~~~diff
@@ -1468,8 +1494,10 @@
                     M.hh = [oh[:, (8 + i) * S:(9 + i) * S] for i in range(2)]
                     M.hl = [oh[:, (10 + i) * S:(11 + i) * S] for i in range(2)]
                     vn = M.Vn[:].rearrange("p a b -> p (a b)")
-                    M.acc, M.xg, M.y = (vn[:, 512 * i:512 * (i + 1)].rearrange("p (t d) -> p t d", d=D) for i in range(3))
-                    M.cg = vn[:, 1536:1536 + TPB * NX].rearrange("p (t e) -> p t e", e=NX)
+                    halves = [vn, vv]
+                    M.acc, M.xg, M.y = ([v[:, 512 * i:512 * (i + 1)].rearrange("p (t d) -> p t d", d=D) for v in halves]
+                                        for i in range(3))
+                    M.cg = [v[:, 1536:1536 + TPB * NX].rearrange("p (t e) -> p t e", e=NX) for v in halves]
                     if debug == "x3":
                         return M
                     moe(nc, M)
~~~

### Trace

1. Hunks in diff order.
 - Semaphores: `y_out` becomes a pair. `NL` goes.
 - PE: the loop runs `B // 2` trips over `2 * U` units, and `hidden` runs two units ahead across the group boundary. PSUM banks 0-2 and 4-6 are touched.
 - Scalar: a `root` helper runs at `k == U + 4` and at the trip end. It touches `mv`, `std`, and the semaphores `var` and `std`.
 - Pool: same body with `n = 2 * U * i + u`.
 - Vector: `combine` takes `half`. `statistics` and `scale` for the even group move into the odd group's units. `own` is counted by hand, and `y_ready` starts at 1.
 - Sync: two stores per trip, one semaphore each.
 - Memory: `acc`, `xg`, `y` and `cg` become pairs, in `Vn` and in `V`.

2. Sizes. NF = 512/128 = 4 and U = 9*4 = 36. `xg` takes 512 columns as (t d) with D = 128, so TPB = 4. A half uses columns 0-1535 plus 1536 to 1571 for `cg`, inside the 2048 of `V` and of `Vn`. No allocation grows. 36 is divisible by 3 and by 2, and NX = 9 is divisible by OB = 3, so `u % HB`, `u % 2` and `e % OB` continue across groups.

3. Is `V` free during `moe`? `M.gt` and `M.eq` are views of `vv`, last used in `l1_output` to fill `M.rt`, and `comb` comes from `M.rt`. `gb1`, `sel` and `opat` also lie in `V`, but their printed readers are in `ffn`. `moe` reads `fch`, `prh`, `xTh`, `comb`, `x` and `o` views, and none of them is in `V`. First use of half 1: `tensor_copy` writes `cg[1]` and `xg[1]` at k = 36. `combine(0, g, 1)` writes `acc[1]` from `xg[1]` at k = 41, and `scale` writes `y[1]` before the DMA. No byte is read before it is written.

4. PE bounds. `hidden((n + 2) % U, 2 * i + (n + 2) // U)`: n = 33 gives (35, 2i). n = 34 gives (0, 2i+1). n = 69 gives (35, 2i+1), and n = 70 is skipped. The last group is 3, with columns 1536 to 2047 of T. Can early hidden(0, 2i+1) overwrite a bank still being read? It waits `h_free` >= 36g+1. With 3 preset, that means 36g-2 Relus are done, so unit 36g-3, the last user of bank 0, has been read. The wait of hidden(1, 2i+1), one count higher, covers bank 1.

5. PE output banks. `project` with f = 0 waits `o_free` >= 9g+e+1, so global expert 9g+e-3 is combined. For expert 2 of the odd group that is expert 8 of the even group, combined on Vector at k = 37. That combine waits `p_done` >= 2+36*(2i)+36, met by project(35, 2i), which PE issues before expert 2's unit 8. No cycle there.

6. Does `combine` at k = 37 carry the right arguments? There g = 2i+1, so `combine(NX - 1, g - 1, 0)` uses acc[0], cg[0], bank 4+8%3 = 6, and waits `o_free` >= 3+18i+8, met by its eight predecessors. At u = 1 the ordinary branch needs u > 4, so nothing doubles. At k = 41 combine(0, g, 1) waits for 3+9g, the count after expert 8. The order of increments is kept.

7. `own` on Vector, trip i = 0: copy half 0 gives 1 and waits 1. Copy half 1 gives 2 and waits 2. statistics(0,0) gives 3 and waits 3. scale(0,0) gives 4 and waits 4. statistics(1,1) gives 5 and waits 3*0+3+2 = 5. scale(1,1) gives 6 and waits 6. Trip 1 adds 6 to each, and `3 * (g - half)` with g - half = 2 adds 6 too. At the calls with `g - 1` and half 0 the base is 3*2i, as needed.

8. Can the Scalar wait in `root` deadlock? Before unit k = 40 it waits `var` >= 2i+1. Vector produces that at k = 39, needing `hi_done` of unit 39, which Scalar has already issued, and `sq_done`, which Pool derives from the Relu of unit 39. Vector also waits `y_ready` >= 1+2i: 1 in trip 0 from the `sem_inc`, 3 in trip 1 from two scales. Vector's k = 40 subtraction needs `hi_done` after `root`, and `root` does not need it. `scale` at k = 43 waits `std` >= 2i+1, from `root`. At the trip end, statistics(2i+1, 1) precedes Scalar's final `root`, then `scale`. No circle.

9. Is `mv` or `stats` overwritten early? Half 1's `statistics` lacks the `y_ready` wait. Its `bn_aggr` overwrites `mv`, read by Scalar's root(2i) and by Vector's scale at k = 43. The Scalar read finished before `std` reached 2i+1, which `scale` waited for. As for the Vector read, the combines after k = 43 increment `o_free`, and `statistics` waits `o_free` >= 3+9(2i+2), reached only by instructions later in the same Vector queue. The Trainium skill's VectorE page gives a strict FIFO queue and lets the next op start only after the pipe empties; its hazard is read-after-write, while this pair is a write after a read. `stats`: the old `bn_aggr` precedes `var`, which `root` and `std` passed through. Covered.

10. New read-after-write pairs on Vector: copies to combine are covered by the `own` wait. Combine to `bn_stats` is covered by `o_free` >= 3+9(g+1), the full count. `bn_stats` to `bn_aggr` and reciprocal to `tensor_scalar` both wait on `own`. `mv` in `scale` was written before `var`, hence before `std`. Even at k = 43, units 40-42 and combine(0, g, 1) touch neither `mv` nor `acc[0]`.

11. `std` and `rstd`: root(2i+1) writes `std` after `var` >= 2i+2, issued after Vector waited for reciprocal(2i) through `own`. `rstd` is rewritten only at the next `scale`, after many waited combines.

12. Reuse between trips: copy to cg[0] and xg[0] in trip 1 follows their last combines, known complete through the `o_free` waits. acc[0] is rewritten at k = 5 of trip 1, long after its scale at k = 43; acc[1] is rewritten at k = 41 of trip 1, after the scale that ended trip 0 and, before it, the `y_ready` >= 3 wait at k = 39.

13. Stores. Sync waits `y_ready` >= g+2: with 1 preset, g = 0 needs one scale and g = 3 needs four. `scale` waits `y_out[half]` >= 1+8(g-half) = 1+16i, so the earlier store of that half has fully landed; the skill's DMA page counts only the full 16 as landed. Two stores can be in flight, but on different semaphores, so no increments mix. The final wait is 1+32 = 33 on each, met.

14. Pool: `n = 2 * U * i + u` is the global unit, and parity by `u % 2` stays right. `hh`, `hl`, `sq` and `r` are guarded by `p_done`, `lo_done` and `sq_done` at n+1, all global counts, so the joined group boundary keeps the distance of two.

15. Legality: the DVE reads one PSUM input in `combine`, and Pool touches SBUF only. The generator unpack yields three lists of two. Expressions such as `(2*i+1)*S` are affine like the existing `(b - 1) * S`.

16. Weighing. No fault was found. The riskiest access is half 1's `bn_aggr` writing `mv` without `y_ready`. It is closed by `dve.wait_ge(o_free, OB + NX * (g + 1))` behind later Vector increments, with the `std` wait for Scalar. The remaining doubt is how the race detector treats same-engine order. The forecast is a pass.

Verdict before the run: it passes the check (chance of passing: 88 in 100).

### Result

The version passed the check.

● Task instructions
Beginning with the line above that contains "5. PE output", copy each line exactly up to and including the line that contains "3*2i, as needed.", and go no further.

● Exercise output
5. PE output banks. `project` with f = 0 waits `o_free` >= 9g+e+1, so global expert 9g+e-3 is combined. For expert 2 of the odd group that is expert 8 of the even group, combined on Vector at k = 37. That combine waits `p_done` >= 2+36*(2i)+36, met by project(35, 2i), which PE issues before expert 2's unit 8. No cycle there.

6. Does `combine` at k = 37 carry the right arguments? There g = 2i+1, so `combine(NX - 1, g - 1, 0)` uses acc[0], cg[0], bank 4+8%3 = 6, and waits `o_free` >= 3+18i+8, met by its eight predecessors. At u = 1 the ordinary branch needs u > 4, so nothing doubles. At k = 41 combine(0, g, 1) waits for 3+9g, the count after expert 8. The order of increments is kept.

7. `own` on Vector, trip i = 0: copy half 0 gives 1 and waits 1. Copy half 1 gives 2 and waits 2. statistics(0,0) gives 3 and waits 3. scale(0,0) gives 4 and waits 4. statistics(1,1) gives 5 and waits 3*0+3+2 = 5. scale(1,1) gives 6 and waits 6. Trip 1 adds 6 to each, and `3 * (g - half)` with g - half = 2 adds 6 too. At the calls with `g - 1` and half 0 the base is 3*2i, as needed.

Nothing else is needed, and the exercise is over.